We always want to use a suitable data-storage format when representing operators and states, even if this is not always the same format. Even if there are only two different formats, this poses a large problem for code duplication in the library; functions like add and matmul take two inputs and return one output, giving eight different type specialisations that need to be written and maintained for full coverage, or every mathematical function turns into something nightmarish like

def add(left, right, out=None):
   if isinstance(left, CSR):
      if isinstance(right, CSR):
         if out is None or isinstance(out, CSR):
            return add_csr(left, right, out)
         elif isinstance(out, Dense):
            return add_csr_csr_dense(left, right, out)
            raise TypeError
      elif isinstance(right, Dense):
         # ...
      # ...
   # ...
      raise TypeError

This is obviously completely unsustainable for even two different types, let alone more than that, and offers very little user customisation.

Instead, we want a unified, centrally controlled system where the developer simply calls add(left, right), and the correct specialisation is determined.

Why Not Just Use NumPy?

NumPy is a fantastic tool for representing numerical data, but it is limited to dense matrices, while many operators in quantum mechanics are often much more suited to a sparse representation.

For cases which are well-described by dense matrices, the data-layer type Dense is very similar to a NumPy array underneath (and in fact can be directly viewed as one using its as_ndarray() method), but is guaranteed to hold exactly two dimensions, of which one is stored contiguously. These additional internal guarantees help speed in the tightest loops, and the type can be constructed very quickly from an ndarray that is already in the correct format.

For the large number of cases where the underlying data is much sparser, we use the type, which is a form of compressed sparse row matrix very similar to SciPy’s scipy.sparse.csr_matrix.
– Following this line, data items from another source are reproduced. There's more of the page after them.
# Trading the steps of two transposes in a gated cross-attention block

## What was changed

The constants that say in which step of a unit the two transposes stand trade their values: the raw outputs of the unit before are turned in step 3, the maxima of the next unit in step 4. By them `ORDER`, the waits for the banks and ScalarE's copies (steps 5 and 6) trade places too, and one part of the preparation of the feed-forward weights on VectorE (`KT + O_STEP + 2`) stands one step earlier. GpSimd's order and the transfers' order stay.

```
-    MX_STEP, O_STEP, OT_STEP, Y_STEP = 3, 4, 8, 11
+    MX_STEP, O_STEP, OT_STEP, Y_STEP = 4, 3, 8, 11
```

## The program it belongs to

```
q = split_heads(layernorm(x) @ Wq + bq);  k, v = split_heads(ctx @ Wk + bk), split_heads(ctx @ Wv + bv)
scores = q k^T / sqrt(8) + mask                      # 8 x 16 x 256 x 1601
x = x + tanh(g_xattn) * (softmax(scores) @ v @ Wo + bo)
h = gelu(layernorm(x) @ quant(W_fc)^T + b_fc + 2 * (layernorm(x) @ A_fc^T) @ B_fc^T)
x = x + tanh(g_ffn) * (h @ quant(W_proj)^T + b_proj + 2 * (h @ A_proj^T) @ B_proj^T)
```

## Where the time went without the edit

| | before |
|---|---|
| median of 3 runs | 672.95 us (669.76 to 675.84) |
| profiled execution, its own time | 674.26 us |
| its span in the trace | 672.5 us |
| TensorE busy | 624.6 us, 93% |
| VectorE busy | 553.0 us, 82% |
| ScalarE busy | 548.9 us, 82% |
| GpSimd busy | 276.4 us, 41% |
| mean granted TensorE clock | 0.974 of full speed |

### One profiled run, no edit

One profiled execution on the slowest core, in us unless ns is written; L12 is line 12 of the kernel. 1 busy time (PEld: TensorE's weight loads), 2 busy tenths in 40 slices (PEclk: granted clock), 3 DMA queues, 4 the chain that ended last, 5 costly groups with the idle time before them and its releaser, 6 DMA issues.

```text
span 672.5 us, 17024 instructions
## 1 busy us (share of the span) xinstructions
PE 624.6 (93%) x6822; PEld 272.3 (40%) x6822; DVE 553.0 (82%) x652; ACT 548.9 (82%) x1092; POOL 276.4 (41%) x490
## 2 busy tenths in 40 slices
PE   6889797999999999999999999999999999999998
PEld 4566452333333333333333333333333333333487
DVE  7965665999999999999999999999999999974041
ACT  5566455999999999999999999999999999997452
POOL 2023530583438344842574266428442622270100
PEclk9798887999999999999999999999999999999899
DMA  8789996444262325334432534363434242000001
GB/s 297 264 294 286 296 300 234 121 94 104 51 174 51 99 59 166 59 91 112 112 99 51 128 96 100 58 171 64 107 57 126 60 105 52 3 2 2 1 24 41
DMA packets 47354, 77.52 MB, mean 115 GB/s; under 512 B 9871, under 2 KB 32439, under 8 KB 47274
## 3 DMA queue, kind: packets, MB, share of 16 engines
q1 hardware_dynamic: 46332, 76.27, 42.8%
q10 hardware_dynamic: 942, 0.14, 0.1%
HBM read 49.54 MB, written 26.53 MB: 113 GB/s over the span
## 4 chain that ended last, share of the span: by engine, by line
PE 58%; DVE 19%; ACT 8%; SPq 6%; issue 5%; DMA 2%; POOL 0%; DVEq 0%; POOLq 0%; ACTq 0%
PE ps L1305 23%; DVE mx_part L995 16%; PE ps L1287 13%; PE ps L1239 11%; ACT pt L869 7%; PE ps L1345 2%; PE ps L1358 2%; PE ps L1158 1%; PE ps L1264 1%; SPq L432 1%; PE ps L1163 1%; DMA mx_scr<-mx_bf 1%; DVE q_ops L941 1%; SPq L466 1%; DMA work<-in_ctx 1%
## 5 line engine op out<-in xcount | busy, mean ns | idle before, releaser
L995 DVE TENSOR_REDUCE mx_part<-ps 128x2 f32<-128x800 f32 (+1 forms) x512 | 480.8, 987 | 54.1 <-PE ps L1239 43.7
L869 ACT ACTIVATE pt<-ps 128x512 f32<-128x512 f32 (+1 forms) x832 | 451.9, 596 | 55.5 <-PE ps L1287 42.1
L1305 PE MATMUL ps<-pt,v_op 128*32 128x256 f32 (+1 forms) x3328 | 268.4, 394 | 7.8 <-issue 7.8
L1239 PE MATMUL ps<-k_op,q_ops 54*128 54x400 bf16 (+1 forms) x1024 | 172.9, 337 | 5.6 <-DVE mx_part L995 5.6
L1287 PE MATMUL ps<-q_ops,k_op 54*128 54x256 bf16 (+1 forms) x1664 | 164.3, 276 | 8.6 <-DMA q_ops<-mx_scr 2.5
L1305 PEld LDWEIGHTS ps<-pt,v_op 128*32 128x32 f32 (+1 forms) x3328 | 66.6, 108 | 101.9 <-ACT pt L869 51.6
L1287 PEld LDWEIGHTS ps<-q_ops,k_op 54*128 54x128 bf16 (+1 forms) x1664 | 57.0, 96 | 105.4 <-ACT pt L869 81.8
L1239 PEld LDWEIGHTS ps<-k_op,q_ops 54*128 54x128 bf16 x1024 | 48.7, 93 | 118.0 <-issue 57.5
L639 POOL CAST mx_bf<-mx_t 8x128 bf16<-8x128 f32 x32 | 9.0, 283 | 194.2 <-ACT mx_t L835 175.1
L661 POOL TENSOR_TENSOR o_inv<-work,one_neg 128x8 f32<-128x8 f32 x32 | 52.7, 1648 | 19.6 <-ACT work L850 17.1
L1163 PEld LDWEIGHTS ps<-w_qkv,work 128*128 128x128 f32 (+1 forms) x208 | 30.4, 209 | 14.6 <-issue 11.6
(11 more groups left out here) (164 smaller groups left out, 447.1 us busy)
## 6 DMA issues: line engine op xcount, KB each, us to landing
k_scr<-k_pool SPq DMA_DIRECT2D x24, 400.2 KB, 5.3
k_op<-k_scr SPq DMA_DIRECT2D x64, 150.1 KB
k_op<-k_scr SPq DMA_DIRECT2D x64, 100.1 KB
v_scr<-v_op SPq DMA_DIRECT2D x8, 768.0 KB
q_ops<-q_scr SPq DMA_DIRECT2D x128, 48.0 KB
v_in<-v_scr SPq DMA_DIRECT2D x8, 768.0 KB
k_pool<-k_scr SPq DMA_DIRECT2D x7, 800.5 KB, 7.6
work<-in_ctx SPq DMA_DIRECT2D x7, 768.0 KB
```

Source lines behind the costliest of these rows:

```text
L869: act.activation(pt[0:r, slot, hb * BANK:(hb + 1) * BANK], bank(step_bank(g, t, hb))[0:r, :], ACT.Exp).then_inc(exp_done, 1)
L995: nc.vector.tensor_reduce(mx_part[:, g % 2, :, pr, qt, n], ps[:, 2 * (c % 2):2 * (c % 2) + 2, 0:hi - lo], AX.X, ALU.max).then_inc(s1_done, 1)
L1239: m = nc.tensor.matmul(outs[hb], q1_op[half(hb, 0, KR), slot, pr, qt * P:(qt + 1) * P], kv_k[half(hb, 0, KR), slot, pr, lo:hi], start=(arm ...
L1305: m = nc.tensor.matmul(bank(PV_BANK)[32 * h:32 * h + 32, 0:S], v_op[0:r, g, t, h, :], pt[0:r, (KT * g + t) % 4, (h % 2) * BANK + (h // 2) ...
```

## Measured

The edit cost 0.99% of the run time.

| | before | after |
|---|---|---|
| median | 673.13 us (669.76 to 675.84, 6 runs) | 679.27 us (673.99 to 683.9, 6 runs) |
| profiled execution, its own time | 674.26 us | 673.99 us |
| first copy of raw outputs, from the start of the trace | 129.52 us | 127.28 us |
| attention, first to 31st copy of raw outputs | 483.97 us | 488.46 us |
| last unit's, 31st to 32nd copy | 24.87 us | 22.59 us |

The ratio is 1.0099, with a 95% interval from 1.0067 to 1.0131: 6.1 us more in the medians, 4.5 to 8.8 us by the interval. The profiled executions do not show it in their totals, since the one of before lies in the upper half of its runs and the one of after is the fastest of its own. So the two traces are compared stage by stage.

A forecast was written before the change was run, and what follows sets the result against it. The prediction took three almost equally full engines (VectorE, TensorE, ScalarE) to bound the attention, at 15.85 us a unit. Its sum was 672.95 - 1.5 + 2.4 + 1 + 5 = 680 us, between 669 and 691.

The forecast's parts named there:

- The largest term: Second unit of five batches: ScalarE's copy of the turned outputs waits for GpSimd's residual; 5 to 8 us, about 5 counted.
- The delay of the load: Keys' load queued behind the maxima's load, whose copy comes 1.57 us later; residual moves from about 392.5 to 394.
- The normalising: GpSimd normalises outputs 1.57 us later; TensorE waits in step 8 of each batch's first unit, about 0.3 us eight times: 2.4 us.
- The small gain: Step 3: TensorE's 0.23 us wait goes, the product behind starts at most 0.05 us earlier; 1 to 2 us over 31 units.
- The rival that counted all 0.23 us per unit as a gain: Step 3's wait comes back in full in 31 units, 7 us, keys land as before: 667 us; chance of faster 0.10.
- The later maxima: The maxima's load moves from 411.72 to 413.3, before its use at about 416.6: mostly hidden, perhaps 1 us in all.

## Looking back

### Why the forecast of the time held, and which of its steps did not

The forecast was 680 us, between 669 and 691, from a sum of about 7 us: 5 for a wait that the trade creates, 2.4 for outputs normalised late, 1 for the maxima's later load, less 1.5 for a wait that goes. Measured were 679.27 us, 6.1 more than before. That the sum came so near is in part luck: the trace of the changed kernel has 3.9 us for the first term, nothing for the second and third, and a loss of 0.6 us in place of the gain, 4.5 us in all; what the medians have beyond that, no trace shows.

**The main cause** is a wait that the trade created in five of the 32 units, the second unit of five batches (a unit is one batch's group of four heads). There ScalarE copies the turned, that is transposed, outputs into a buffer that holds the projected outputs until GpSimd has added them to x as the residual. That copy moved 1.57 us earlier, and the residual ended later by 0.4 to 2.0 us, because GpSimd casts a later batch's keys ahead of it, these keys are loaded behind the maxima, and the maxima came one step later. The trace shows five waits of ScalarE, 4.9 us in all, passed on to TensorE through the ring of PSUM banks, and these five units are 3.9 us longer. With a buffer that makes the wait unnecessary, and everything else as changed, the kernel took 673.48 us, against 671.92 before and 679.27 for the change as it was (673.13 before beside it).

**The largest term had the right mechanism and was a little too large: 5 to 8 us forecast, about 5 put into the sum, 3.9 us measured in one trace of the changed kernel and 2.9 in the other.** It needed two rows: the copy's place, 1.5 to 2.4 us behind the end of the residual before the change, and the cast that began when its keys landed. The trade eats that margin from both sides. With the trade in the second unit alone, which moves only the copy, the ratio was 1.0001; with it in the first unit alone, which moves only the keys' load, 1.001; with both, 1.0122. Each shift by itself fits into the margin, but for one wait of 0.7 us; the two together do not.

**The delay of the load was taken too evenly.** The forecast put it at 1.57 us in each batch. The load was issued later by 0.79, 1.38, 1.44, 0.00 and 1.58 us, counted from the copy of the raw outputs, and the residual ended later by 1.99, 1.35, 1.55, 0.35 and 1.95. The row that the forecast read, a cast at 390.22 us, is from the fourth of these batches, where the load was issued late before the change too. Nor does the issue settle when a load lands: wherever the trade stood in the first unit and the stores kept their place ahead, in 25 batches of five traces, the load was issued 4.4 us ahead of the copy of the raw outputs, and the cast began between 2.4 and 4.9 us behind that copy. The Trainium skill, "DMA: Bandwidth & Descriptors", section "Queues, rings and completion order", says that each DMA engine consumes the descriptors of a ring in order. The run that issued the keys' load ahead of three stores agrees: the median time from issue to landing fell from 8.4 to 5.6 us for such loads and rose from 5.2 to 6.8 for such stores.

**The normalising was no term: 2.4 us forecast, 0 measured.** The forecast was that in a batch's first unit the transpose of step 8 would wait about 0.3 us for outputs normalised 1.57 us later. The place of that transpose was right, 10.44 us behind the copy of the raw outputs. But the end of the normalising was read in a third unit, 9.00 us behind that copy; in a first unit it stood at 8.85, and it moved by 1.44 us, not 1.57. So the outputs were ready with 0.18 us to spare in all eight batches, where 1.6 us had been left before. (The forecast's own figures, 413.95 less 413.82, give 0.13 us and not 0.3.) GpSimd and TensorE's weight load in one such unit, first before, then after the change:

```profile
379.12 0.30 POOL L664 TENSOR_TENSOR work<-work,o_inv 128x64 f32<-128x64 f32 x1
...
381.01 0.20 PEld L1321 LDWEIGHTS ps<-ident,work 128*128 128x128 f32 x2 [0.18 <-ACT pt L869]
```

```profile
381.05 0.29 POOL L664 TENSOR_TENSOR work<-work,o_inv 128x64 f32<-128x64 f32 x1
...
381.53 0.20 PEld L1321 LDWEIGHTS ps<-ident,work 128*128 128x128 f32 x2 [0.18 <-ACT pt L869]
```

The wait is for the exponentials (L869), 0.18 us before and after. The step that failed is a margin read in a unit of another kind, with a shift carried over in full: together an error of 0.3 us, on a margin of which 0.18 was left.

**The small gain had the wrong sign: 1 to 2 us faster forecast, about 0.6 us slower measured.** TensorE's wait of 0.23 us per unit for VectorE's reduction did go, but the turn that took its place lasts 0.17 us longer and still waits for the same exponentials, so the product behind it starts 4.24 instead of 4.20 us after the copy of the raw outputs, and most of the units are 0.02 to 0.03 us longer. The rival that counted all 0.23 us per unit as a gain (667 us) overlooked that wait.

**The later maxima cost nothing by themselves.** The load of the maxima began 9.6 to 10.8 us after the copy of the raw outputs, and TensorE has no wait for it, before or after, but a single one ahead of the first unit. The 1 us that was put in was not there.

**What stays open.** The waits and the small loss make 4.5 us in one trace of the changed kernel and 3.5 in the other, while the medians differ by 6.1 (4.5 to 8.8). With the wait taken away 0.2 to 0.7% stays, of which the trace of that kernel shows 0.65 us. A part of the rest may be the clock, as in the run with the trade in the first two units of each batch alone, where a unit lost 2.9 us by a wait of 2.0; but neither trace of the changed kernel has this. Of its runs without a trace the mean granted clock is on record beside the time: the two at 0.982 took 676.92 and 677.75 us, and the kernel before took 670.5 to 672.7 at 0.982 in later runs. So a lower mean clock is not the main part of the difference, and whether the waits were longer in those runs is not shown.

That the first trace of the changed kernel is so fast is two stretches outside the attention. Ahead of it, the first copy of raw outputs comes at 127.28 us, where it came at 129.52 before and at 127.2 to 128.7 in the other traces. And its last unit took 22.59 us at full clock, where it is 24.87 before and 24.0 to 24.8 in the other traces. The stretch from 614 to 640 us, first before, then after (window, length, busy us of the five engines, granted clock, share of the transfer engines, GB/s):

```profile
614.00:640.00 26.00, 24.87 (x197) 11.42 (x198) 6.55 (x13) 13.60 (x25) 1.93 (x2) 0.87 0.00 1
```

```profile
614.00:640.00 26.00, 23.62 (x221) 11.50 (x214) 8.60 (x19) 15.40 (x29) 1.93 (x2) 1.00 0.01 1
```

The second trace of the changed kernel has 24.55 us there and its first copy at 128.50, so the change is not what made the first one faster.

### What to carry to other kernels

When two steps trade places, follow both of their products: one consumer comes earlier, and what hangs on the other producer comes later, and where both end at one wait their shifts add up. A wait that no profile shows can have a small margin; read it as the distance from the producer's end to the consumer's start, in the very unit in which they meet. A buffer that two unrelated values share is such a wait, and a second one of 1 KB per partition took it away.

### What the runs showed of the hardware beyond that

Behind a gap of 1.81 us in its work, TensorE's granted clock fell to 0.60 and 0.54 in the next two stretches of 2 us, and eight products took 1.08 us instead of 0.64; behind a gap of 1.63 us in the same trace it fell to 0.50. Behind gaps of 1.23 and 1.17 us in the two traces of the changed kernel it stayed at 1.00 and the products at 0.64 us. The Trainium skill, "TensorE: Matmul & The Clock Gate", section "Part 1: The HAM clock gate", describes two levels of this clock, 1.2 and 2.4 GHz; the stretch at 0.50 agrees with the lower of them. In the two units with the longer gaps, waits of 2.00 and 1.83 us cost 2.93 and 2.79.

There are a few reasons for not wanting to use SciPy’s implementation:

  1. Instantiation of csr_matrix is very slow.

  2. csr_matrix can use different types as integer indices in its index arrays, but this can make it more difficult to interface with C code underneath.

  3. QuTiP has many parts where very low-level C access is required, and having to always deal with Python types means that we must often hold the GIL and pay non-trivial overhead penalties when accessing Python attributes.

  4. We need to add enough specialised routines that it’s not such a big deal if we replicate some functionality as well.

Older versions of QuTiP used to reduce these issues by using a fast_csr_matrix type which derived from csr_matrix and overrode its __init__() method to remove the slow index-checking code and ensured that only data of the correct types was stored. In C-level code, a secondary struct CSR_Matrix was defined, which led to various parts of the code have several entry points, depending on how many of the arguments had been converted to the structure representation, and there was still a lot of overhead in converting back to Python-level code at the end.

The new CSR type stores data in conceptually the same manner as SciPy, but is defined purely at the Cython level. This means that it pays almost no overhead when switching between Python and C access, and code working with the types need not hold the GIL. Further, the internal storage makes similar guarantees to the Dense format about the data storage, simplifying mathematical code within QuTiP. It can also be viewed as a SciPy object when it needs to be used from within Python.

Previous versions of QuTiP also only supported the fast_csr_matrix type as the backing data store. There are many cases where this is a deeply unsuitable type: in small systems, sparse matrices require large overheads and stymie data caching, while even in large systems many operations produce outputs which are nearly 100% dense such as time-evolution operators and matrix exponentials. For optimal control applications, the majority of the time spent was just in dealing with the sparse overheads. Allowing multiple types to represent data lets us use the right tool for each job, but it does mean that further care is taken to ensure that all the mathematical parts of the library can function without needing to produce an exponential number of new mathematical functions whenever a type or new operation is added.

Further, even if we were to use NumPy and SciPy objects, we would still be faced with the problem of handling multiple dispatch. As soon as QuTiP needed to add any new functionality that was not already a function in scipy.sparse or scipy.linalg, particularly one that takes two matrices as arguments, we would have had to implement the same dispatch system anyway.